Task description:
Could you show all lines in the entries below that contain the string "psum"?

[Items listed in a dataset]
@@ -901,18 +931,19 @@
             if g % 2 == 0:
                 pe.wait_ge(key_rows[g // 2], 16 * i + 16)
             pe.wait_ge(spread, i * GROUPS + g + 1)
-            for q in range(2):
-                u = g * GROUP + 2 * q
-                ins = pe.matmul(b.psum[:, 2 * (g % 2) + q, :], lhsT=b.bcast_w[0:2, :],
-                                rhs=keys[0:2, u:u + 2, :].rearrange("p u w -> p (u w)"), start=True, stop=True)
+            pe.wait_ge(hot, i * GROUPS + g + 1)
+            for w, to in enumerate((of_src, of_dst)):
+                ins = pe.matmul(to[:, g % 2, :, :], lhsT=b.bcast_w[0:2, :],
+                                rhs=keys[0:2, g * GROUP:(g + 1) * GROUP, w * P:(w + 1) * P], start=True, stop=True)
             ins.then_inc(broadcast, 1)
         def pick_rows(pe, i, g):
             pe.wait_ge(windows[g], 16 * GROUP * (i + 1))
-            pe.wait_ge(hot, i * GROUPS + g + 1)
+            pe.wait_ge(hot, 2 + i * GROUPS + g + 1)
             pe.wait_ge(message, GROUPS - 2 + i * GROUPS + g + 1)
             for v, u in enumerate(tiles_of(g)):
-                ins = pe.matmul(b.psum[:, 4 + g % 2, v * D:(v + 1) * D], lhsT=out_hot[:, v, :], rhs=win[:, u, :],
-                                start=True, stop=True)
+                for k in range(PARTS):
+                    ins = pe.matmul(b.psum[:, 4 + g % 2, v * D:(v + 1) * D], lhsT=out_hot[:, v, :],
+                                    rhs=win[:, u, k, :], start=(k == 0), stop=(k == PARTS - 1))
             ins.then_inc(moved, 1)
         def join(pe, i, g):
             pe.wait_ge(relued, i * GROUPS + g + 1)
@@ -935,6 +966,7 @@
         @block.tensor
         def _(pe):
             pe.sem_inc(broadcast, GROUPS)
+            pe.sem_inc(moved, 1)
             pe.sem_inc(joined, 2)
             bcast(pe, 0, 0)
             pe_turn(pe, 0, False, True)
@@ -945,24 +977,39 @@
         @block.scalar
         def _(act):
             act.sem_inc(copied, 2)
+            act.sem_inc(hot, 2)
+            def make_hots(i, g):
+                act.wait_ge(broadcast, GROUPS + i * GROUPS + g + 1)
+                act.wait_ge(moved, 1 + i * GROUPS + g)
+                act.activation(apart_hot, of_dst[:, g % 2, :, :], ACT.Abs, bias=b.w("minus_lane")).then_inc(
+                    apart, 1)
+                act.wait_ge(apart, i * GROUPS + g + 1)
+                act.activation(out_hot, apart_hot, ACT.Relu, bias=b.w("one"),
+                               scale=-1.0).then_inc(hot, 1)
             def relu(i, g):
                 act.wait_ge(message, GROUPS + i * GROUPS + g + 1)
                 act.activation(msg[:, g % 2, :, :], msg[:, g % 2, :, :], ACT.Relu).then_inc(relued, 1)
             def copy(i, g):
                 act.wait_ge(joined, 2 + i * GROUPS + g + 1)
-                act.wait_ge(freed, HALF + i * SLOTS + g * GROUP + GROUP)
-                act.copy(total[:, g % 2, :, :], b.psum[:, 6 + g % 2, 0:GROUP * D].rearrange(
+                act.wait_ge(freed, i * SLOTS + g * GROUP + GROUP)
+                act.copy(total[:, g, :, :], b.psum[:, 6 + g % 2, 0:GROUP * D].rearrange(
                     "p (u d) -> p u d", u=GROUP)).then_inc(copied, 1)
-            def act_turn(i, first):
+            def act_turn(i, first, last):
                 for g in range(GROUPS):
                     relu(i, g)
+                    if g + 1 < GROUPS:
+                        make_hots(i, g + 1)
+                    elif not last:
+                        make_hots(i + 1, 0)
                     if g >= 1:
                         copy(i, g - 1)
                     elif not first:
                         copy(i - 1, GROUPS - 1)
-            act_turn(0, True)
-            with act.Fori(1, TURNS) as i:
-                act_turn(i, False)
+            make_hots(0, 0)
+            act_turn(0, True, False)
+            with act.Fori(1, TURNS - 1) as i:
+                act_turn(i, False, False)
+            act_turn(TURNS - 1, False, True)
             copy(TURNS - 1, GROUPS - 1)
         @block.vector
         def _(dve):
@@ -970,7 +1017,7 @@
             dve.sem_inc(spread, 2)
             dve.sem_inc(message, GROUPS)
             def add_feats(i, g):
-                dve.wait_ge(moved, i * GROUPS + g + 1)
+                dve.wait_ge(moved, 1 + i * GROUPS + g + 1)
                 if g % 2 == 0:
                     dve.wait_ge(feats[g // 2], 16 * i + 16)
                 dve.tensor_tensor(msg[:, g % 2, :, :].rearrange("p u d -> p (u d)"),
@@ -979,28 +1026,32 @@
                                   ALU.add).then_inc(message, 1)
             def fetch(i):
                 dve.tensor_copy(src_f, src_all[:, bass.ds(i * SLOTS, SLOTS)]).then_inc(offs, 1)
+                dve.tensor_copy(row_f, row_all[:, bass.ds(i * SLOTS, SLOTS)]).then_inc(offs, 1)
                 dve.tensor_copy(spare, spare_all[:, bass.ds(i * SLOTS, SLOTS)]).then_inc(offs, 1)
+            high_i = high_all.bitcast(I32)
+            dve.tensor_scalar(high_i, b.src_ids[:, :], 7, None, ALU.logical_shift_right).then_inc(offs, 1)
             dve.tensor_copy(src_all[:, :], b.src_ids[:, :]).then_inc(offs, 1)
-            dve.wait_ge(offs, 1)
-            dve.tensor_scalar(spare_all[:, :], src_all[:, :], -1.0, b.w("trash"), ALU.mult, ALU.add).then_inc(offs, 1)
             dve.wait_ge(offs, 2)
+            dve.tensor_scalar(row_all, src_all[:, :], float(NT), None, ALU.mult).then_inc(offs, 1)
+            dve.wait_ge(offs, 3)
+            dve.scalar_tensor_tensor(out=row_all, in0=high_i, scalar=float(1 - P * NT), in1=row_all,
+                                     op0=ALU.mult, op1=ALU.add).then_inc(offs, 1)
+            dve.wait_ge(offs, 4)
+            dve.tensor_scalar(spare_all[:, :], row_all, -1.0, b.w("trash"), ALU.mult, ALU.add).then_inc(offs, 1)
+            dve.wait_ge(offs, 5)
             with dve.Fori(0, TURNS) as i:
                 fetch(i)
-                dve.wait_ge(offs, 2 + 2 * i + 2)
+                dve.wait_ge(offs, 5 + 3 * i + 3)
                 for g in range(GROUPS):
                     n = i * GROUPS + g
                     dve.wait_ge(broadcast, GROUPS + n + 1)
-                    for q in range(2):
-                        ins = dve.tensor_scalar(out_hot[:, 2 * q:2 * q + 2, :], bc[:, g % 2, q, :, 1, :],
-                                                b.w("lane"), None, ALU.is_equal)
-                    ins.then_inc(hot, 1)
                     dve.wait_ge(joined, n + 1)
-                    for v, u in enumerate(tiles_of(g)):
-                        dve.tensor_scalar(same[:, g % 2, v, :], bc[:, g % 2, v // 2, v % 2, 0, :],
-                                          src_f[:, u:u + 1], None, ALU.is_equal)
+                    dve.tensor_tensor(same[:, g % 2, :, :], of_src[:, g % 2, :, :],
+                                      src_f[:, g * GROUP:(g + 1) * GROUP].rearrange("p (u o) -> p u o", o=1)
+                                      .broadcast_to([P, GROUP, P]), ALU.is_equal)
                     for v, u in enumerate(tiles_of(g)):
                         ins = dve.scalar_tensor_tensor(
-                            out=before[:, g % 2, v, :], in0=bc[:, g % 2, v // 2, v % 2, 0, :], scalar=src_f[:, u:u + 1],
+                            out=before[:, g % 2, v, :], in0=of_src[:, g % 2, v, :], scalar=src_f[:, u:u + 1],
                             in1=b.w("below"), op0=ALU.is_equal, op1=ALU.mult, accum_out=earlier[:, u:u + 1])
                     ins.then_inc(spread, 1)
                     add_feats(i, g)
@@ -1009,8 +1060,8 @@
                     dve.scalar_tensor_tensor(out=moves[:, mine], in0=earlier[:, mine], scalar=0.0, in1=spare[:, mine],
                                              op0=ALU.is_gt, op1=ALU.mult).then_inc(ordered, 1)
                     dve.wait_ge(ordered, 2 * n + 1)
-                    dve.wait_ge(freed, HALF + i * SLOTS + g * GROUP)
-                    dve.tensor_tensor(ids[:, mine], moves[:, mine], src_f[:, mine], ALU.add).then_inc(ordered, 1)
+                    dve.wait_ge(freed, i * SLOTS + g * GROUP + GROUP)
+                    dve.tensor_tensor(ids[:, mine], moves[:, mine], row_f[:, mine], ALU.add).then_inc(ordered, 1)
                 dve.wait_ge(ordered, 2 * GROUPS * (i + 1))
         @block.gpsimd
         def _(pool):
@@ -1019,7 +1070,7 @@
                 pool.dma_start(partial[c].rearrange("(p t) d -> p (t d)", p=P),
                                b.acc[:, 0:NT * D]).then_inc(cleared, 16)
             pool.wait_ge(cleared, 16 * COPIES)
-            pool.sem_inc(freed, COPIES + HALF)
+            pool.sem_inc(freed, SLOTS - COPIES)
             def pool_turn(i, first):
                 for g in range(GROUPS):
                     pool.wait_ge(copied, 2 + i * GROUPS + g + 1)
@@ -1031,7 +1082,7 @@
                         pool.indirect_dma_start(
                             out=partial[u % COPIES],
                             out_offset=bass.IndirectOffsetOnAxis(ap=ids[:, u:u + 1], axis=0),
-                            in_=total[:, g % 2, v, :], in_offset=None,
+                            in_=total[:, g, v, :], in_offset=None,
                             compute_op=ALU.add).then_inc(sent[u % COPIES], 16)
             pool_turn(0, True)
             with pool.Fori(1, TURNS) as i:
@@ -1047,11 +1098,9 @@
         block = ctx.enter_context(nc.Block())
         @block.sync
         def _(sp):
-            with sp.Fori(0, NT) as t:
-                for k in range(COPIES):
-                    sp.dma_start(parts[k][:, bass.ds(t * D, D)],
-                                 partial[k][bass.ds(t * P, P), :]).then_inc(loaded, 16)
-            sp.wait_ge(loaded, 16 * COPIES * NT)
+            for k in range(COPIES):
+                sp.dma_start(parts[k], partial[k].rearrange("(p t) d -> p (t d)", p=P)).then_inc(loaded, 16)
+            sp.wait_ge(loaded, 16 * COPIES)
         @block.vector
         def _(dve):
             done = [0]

Result of this exercise:
-                ins = pe.matmul(b.psum[:, 2 * (g % 2) + q, :], lhsT=b.bcast_w[0:2, :],
-                ins = pe.matmul(b.psum[:, 4 + g % 2, v * D:(v + 1) * D], lhsT=out_hot[:, v, :], rhs=win[:, u, :],
+                    ins = pe.matmul(b.psum[:, 4 + g % 2, v * D:(v + 1) * D], lhsT=out_hot[:, v, :],
-                act.copy(total[:, g % 2, :, :], b.psum[:, 6 + g % 2, 0:GROUP * D].rearrange(
+                act.copy(total[:, g, :, :], b.psum[:, 6 + g % 2, 0:GROUP * D].rearrange(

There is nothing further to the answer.